A tribute to 743
- I like the number 743.
- Why on earth would that be?
- It is a prime number whose sum of the last two digits equals the first.
- There must be thousands of such numbers!
- Maybe. I also like it because 7n – 4n – 3n is always divisible by 12 no matter what n is.
- That can’t be true!
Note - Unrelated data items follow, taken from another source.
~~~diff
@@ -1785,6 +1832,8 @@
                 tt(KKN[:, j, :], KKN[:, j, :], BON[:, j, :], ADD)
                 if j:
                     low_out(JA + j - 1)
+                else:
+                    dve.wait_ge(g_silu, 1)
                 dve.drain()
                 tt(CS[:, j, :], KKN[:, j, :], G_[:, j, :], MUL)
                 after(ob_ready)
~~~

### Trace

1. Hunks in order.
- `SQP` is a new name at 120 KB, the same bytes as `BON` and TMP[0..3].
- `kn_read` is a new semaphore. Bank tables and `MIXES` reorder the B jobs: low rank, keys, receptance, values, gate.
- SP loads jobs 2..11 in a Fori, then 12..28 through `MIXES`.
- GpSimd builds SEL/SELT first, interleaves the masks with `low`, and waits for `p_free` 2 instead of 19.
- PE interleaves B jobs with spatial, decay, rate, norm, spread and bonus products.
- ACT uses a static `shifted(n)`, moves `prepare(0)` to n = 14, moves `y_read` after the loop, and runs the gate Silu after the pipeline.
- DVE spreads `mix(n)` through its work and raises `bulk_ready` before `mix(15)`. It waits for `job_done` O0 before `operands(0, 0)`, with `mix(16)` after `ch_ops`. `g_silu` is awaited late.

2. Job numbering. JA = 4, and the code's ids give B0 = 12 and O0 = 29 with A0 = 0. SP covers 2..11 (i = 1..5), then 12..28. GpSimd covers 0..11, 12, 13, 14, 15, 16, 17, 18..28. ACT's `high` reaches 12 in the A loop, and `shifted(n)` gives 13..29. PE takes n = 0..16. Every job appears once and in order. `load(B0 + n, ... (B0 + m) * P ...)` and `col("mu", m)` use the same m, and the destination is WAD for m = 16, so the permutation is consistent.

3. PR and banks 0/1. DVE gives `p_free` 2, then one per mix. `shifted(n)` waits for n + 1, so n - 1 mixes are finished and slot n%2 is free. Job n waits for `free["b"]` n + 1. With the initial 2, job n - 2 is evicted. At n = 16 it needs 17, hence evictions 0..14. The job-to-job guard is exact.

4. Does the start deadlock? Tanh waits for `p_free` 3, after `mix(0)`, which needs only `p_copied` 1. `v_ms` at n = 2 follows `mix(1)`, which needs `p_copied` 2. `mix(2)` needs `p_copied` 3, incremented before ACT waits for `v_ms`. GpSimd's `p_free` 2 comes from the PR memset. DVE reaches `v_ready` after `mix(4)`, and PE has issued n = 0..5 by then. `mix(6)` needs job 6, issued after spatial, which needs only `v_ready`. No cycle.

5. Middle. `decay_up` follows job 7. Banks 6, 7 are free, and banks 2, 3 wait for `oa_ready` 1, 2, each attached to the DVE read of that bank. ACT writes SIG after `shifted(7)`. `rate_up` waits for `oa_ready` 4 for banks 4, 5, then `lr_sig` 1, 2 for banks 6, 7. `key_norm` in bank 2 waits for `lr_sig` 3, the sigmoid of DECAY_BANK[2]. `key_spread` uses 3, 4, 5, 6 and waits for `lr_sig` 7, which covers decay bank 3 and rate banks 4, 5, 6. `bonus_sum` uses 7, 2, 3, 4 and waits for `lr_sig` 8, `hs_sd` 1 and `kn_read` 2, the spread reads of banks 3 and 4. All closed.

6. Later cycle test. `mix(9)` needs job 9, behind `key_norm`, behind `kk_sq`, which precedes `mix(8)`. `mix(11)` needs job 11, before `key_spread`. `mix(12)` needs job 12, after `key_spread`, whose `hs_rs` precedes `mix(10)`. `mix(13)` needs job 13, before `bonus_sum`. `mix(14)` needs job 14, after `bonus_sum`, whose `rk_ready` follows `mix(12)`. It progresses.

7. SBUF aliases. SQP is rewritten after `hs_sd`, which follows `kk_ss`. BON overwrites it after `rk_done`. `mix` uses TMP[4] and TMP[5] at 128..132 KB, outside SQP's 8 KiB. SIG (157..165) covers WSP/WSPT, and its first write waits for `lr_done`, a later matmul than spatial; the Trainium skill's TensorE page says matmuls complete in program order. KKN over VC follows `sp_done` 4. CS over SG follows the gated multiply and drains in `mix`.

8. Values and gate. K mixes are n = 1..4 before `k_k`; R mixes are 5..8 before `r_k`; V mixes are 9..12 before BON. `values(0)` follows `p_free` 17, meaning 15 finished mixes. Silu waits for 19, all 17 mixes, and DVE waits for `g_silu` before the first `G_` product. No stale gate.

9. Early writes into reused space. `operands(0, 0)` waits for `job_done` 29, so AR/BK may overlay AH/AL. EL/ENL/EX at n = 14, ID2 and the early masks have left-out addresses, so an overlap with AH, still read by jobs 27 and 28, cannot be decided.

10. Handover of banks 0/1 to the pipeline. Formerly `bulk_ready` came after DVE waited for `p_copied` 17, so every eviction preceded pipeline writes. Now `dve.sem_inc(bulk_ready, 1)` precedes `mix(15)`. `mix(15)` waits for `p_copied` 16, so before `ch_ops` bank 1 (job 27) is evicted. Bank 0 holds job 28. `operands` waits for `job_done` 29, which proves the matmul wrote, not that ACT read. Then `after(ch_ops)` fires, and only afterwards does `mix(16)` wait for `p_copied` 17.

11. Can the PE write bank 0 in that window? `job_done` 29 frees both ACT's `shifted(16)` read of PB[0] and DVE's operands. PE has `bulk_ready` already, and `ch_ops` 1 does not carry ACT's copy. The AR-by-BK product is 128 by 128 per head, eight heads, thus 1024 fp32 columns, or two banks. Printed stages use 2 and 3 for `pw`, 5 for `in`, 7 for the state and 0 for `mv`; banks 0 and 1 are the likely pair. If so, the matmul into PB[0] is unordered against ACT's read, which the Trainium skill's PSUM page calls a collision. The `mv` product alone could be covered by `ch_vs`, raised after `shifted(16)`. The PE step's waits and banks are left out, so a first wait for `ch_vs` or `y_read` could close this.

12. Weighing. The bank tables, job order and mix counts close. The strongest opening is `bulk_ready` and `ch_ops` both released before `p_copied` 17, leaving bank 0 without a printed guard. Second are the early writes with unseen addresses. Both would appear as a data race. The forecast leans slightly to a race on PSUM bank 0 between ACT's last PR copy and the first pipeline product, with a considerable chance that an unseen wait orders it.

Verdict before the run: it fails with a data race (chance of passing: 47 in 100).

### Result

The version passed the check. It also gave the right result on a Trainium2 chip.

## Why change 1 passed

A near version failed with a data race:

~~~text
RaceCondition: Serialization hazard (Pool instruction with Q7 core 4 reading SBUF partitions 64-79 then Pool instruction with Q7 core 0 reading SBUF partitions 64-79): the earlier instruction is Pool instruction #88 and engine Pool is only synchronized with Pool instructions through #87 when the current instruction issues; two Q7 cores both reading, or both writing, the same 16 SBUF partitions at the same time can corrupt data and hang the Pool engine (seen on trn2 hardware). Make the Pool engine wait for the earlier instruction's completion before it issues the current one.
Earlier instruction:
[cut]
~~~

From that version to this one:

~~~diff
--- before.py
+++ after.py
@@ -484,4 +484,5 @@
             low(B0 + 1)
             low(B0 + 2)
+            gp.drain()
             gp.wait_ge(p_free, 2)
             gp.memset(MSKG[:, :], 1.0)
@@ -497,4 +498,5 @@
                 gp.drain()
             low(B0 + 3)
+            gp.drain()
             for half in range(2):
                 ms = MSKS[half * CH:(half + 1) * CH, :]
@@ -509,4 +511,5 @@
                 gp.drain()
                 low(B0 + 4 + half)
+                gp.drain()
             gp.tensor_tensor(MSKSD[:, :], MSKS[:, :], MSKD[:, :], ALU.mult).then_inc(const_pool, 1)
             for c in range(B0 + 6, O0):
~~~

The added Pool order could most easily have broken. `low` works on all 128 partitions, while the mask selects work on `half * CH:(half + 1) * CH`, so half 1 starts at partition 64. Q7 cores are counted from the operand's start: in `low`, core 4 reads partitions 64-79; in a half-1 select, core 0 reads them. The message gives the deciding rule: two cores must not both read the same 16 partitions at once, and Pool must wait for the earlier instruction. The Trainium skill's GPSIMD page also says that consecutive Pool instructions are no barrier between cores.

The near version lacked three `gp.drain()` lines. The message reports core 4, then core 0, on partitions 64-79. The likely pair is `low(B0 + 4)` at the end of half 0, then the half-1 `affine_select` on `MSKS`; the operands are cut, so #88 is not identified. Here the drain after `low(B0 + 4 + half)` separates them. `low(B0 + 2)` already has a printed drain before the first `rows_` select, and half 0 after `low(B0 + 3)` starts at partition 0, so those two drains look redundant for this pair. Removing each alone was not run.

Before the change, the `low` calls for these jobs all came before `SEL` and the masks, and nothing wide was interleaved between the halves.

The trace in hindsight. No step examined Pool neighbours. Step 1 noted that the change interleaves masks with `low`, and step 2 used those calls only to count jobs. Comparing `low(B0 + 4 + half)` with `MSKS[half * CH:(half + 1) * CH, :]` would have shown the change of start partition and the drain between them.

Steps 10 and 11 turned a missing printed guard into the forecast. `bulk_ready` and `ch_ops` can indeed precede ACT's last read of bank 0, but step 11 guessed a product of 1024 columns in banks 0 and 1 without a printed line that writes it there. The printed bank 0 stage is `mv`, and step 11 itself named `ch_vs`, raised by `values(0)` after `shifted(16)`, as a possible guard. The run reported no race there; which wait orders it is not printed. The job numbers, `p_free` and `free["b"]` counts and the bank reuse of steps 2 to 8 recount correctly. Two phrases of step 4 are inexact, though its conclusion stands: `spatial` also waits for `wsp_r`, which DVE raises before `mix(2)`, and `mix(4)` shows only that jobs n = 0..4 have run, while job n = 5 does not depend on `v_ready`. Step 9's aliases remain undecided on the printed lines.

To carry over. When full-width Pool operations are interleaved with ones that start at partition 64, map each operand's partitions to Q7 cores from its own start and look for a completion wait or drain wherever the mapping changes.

Give me time and I will find a counter example.
November 9th, 2009 at 3:30 am
Multipart proof
First parts by induction:
7**n – 1 is always divisible by 3.
for n=1, 7**1 – 1 = 6; true
for n->n+1, define x as an integer such that 7**n -1 = 3x
7**n = 3x+1
7**(n+1) = 7*7**n = 7*(3x+1) = 21x+7 = 3(7x+2)+1
7**(n+1) – 1 = 3(7x+2)
Partial QED
Similarly,
4**n – 1 is divisible by 3
7**n + 1 is divisible by 4
3**n + 1 is divisible by 4
Of course,
3**n is divisible by 3
4**n is divisible by 4
So
(7**n-1)-(4**n-1)-3**n is a sum of terms divisible by 3
(7**n-1)-(4**n-1)-3**n is divisible by 3
7**n-4**n-3**n is divisible by 3
(7**n+1)-4**n-(3**n+1) is a sum of terms divisible by 4
(7**n+1)-4**n-(3**n+1) is divisible by 4
7**n-4**n-3**n is divisible by 4
7**n-4**n-3**n is divisible by 3*4=12
November 9th, 2009 at 4:32 pm
There’s something wrong in Alan’s proof, because for n=2,
7**n + 1 = 50 which is not divisible by 4.
3**n + 1 = 10 which is not divisible by 4.
What’s more, if n=0, 7^n – 4^n – 3^n = 1 – 1 – 1 = -1 which is not divisible by 12. So let’s suppose n>0.
Lemma 1. If b<c and a^b = a^c mod m, then for all positive integer k, a^(b+k)=a^(c+k) mod m.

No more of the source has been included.